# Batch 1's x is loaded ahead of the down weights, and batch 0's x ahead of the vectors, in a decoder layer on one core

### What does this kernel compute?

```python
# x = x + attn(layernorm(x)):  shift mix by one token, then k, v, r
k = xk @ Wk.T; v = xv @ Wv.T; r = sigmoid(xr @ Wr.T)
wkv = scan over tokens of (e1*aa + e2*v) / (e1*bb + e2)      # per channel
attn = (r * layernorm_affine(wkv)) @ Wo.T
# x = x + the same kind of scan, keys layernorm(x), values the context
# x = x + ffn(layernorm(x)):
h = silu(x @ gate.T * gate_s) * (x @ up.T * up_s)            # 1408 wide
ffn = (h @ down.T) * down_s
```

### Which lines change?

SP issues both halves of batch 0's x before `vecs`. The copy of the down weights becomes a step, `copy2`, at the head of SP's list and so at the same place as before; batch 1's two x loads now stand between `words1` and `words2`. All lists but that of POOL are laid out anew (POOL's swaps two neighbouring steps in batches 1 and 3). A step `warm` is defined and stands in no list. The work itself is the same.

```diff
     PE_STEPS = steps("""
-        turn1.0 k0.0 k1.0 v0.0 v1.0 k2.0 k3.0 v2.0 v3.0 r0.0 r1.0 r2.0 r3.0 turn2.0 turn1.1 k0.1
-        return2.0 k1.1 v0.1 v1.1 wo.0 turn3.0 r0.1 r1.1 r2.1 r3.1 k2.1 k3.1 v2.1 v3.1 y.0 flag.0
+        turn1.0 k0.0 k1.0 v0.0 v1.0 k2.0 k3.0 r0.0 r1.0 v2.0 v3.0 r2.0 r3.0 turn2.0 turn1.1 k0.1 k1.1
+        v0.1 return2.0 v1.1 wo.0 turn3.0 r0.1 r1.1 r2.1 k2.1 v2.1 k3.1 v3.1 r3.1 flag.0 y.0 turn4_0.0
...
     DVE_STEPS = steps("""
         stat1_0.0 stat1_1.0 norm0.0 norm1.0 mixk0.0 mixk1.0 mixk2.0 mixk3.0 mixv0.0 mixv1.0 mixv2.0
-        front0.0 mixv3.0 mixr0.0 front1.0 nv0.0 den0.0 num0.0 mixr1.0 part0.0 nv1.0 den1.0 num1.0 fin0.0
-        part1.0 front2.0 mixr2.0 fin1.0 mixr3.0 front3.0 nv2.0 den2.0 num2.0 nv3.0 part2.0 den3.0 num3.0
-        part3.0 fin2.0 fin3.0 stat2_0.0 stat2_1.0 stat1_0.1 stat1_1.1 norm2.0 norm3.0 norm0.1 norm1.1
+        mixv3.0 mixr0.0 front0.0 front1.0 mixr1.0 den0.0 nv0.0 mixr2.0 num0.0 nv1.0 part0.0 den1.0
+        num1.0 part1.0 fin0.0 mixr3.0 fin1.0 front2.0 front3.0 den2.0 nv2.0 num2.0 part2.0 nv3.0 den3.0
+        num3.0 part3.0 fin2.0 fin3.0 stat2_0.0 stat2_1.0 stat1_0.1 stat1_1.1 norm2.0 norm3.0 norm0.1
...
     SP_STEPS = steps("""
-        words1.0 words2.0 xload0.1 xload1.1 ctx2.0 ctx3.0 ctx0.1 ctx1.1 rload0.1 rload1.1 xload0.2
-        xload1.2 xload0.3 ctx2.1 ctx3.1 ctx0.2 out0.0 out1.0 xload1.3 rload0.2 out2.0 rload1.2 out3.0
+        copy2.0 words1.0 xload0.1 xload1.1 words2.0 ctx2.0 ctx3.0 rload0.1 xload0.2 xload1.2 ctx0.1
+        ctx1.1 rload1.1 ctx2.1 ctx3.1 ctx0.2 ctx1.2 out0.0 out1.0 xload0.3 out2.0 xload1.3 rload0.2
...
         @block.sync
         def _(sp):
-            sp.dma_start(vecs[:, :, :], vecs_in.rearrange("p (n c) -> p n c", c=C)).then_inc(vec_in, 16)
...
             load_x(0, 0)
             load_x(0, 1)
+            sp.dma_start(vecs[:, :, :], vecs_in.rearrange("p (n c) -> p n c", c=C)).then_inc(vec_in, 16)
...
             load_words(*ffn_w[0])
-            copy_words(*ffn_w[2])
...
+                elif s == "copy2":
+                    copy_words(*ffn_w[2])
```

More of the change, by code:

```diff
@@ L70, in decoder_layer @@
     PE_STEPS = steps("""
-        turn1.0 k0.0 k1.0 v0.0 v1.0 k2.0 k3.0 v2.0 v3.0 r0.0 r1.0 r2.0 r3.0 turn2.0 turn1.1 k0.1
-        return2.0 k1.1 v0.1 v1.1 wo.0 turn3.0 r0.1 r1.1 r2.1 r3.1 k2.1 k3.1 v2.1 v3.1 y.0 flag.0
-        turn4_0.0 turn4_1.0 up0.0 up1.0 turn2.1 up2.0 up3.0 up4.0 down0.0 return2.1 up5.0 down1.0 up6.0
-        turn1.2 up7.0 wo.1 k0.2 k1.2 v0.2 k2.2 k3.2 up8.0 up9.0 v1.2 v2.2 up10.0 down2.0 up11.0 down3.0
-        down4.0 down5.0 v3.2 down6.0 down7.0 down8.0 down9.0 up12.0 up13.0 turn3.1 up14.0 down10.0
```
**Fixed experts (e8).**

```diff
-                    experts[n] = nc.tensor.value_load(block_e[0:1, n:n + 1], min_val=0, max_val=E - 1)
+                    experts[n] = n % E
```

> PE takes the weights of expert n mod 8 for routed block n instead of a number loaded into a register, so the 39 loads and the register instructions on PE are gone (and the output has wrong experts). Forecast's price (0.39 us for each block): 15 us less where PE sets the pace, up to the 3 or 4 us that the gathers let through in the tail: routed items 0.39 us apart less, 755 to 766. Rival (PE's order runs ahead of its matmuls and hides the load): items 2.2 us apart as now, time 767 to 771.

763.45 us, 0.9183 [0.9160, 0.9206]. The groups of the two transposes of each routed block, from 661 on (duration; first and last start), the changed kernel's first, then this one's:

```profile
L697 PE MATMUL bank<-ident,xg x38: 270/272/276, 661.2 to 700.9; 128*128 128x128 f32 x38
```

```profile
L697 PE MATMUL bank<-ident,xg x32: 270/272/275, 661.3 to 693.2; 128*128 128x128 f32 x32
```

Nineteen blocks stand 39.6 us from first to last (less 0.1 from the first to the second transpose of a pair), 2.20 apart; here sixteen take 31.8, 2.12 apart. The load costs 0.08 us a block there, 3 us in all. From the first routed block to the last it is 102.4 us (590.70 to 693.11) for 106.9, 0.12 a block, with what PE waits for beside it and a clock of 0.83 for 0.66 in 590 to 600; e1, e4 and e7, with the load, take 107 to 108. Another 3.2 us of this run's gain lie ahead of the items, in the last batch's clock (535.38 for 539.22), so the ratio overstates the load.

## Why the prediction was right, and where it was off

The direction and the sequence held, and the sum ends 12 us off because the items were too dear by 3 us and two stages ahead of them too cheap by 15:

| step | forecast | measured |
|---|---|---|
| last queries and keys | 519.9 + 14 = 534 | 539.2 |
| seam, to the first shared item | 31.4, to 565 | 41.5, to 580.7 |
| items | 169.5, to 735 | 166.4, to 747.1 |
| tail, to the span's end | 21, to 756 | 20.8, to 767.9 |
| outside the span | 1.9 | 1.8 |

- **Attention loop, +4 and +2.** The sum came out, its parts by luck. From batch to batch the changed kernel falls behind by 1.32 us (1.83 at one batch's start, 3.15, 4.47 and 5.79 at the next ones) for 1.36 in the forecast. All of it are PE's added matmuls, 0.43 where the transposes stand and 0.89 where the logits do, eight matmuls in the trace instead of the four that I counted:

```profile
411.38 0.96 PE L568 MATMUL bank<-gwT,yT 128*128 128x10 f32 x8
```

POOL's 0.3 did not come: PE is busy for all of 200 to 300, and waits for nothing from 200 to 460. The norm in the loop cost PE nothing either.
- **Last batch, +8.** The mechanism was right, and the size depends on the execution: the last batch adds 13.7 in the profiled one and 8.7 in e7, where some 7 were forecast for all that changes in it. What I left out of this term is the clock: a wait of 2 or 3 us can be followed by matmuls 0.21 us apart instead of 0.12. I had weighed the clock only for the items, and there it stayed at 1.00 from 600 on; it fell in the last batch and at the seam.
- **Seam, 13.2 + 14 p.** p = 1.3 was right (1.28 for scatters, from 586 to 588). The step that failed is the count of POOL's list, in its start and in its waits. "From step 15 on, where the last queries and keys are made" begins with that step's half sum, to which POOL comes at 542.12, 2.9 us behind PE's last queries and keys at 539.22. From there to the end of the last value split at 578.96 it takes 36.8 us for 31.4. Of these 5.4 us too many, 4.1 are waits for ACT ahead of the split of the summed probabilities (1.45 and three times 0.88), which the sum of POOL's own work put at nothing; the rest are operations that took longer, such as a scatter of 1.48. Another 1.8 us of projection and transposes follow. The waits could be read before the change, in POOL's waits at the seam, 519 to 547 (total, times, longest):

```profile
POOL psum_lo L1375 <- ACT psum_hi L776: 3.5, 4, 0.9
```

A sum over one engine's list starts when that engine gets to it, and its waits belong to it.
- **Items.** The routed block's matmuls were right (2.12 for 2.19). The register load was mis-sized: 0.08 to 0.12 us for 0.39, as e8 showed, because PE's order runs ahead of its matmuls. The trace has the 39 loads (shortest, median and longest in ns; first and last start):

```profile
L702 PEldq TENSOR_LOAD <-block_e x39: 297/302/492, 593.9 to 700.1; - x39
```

......

HOW TO COMPLETE THIS TASK — Whenever the word "nothing" occurs in a line of the listing above, return that line.

ANSWER TO THE EXERCISE —
POOL's 0.3 did not come: PE is busy for all of 200 to 300, and waits for nothing from 200 to 460. The norm in the loop cost PE nothing either.
- **Seam, 13.2 + 14 p.** p = 1.3 was right (1.28 for scatters, from 586 to 588). The step that failed is the count of POOL's list, in its start and in its waits. "From step 15 on, where the last queries and keys are made" begins with that step's half sum, to which POOL comes at 542.12, 2.9 us behind PE's last queries and keys at 539.22. From there to the end of the last value split at 578.96 it takes 36.8 us for 31.4. Of these 5.4 us too many, 4.1 are waits for ACT ahead of the split of the summed probabilities (1.45 and three times 0.88), which the sum of POOL's own work put at nothing; the rest are operations that took longer, such as a scatter of 1.48. Another 1.8 us of projection and transposes follow. The waits could be read before the change, in POOL's waits at the seam, 519 to 547 (total, times, longest):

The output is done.